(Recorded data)
◆ ◆ ◆ ◆ ◆

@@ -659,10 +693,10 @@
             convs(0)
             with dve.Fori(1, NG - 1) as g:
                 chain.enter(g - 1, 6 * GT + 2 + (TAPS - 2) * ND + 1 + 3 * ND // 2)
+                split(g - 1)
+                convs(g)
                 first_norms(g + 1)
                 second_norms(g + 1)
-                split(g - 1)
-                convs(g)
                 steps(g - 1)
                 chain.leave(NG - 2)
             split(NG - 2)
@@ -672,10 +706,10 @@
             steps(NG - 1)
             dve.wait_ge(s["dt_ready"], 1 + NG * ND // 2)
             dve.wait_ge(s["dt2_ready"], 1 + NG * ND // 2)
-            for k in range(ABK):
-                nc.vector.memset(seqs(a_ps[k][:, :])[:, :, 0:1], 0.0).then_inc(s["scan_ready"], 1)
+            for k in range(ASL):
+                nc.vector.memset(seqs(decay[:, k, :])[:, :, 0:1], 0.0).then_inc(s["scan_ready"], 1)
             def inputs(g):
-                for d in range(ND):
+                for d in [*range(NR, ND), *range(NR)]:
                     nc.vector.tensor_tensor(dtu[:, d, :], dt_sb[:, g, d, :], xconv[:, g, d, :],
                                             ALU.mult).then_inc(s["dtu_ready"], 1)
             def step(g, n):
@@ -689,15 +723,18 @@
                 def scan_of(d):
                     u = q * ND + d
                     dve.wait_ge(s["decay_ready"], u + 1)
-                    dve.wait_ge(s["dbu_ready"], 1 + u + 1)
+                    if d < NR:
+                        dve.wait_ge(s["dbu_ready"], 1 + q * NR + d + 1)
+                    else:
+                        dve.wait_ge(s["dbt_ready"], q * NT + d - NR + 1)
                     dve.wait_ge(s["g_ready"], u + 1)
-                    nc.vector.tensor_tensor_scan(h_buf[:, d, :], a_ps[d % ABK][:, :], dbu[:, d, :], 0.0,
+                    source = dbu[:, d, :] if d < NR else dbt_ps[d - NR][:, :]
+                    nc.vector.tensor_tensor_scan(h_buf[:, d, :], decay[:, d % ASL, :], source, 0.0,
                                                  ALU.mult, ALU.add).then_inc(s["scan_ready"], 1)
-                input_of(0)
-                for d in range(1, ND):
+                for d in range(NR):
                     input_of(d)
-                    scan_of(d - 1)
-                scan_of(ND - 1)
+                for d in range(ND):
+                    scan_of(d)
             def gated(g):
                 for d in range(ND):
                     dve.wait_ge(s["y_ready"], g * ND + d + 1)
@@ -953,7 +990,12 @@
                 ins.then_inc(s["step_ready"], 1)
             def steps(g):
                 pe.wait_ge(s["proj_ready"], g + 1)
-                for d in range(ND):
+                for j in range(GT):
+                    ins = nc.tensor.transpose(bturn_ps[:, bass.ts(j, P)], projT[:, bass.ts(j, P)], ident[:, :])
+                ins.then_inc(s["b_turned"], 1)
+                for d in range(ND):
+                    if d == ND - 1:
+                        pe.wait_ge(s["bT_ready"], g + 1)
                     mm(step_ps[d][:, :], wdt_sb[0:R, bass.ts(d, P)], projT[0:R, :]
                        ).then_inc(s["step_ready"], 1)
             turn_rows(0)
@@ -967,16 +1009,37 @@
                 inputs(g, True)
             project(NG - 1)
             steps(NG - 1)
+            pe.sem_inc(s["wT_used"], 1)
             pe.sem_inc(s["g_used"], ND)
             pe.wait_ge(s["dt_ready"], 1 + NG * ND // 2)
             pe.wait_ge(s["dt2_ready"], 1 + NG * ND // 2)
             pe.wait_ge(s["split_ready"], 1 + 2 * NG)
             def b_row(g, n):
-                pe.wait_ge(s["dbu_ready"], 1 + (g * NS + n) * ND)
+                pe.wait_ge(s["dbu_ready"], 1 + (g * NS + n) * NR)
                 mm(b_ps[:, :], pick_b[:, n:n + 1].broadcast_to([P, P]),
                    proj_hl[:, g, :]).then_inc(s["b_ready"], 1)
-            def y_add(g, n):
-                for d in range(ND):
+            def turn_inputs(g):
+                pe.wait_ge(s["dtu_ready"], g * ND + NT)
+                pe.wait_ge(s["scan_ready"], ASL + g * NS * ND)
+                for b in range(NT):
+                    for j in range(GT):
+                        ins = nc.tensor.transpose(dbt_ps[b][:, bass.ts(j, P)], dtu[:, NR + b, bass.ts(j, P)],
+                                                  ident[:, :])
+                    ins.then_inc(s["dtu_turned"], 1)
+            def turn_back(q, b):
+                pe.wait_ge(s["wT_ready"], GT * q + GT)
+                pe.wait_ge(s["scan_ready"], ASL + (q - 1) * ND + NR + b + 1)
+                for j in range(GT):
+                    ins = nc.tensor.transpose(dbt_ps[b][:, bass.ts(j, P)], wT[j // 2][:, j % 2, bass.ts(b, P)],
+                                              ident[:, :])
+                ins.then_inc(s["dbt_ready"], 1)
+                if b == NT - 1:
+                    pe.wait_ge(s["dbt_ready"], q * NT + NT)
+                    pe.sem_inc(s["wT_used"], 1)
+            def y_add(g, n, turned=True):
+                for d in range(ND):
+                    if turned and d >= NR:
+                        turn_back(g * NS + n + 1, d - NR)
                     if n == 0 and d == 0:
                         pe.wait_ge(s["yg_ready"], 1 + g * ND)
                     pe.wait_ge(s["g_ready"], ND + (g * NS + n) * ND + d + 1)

◆ ◆ ◆ ◆ ◆

YOUR TASK |
The entries above are to be output exactly as they appear.

SOLUTION TO THIS EXERCISE |
@@ -659,10 +693,10 @@
             convs(0)
             with dve.Fori(1, NG - 1) as g:
                 chain.enter(g - 1, 6 * GT + 2 + (TAPS - 2) * ND + 1 + 3 * ND // 2)
+                split(g - 1)
+                convs(g)
                 first_norms(g + 1)
                 second_norms(g + 1)
-                split(g - 1)
-                convs(g)
                 steps(g - 1)
                 chain.leave(NG - 2)
             split(NG - 2)
@@ -672,10 +706,10 @@
             steps(NG - 1)
             dve.wait_ge(s["dt_ready"], 1 + NG * ND // 2)
             dve.wait_ge(s["dt2_ready"], 1 + NG * ND // 2)
-            for k in range(ABK):
-                nc.vector.memset(seqs(a_ps[k][:, :])[:, :, 0:1], 0.0).then_inc(s["scan_ready"], 1)
+            for k in range(ASL):
+                nc.vector.memset(seqs(decay[:, k, :])[:, :, 0:1], 0.0).then_inc(s["scan_ready"], 1)
             def inputs(g):
-                for d in range(ND):
+                for d in [*range(NR, ND), *range(NR)]:
                     nc.vector.tensor_tensor(dtu[:, d, :], dt_sb[:, g, d, :], xconv[:, g, d, :],
                                             ALU.mult).then_inc(s["dtu_ready"], 1)
             def step(g, n):
@@ -689,15 +723,18 @@
                 def scan_of(d):
                     u = q * ND + d
                     dve.wait_ge(s["decay_ready"], u + 1)
-                    dve.wait_ge(s["dbu_ready"], 1 + u + 1)
+                    if d < NR:
+                        dve.wait_ge(s["dbu_ready"], 1 + q * NR + d + 1)
+                    else:
+                        dve.wait_ge(s["dbt_ready"], q * NT + d - NR + 1)
                     dve.wait_ge(s["g_ready"], u + 1)
-                    nc.vector.tensor_tensor_scan(h_buf[:, d, :], a_ps[d % ABK][:, :], dbu[:, d, :], 0.0,
+                    source = dbu[:, d, :] if d < NR else dbt_ps[d - NR][:, :]
+                    nc.vector.tensor_tensor_scan(h_buf[:, d, :], decay[:, d % ASL, :], source, 0.0,
                                                  ALU.mult, ALU.add).then_inc(s["scan_ready"], 1)
-                input_of(0)
-                for d in range(1, ND):
+                for d in range(NR):
                     input_of(d)
-                    scan_of(d - 1)
-                scan_of(ND - 1)
+                for d in range(ND):
+                    scan_of(d)
             def gated(g):
                 for d in range(ND):
                     dve.wait_ge(s["y_ready"], g * ND + d + 1)
@@ -953,7 +990,12 @@
                 ins.then_inc(s["step_ready"], 1)
             def steps(g):
                 pe.wait_ge(s["proj_ready"], g + 1)
-                for d in range(ND):
+                for j in range(GT):
+                    ins = nc.tensor.transpose(bturn_ps[:, bass.ts(j, P)], projT[:, bass.ts(j, P)], ident[:, :])
+                ins.then_inc(s["b_turned"], 1)
+                for d in range(ND):
+                    if d == ND - 1:
+                        pe.wait_ge(s["bT_ready"], g + 1)
                     mm(step_ps[d][:, :], wdt_sb[0:R, bass.ts(d, P)], projT[0:R, :]
                        ).then_inc(s["step_ready"], 1)
             turn_rows(0)
@@ -967,16 +1009,37 @@
                 inputs(g, True)
             project(NG - 1)
             steps(NG - 1)
+            pe.sem_inc(s["wT_used"], 1)
             pe.sem_inc(s["g_used"], ND)
             pe.wait_ge(s["dt_ready"], 1 + NG * ND // 2)
             pe.wait_ge(s["dt2_ready"], 1 + NG * ND // 2)
             pe.wait_ge(s["split_ready"], 1 + 2 * NG)
             def b_row(g, n):
-                pe.wait_ge(s["dbu_ready"], 1 + (g * NS + n) * ND)
+                pe.wait_ge(s["dbu_ready"], 1 + (g * NS + n) * NR)
                 mm(b_ps[:, :], pick_b[:, n:n + 1].broadcast_to([P, P]),
                    proj_hl[:, g, :]).then_inc(s["b_ready"], 1)
-            def y_add(g, n):
-                for d in range(ND):
+            def turn_inputs(g):
+                pe.wait_ge(s["dtu_ready"], g * ND + NT)
+                pe.wait_ge(s["scan_ready"], ASL + g * NS * ND)
+                for b in range(NT):
+                    for j in range(GT):
+                        ins = nc.tensor.transpose(dbt_ps[b][:, bass.ts(j, P)], dtu[:, NR + b, bass.ts(j, P)],
+                                                  ident[:, :])
+                    ins.then_inc(s["dtu_turned"], 1)
+            def turn_back(q, b):
+                pe.wait_ge(s["wT_ready"], GT * q + GT)
+                pe.wait_ge(s["scan_ready"], ASL + (q - 1) * ND + NR + b + 1)
+                for j in range(GT):
+                    ins = nc.tensor.transpose(dbt_ps[b][:, bass.ts(j, P)], wT[j // 2][:, j % 2, bass.ts(b, P)],
+                                              ident[:, :])
+                ins.then_inc(s["dbt_ready"], 1)
+                if b == NT - 1:
+                    pe.wait_ge(s["dbt_ready"], q * NT + NT)
+                    pe.sem_inc(s["wT_used"], 1)
+            def y_add(g, n, turned=True):
+                for d in range(ND):
+                    if turned and d >= NR:
+                        turn_back(g * NS + n + 1, d - NR)
                     if n == 0 and d == 0:
                         pe.wait_ge(s["yg_ready"], 1 + g * ND)
                     pe.wait_ge(s["g_ready"], ND + (g * NS + n) * ND + d + 1)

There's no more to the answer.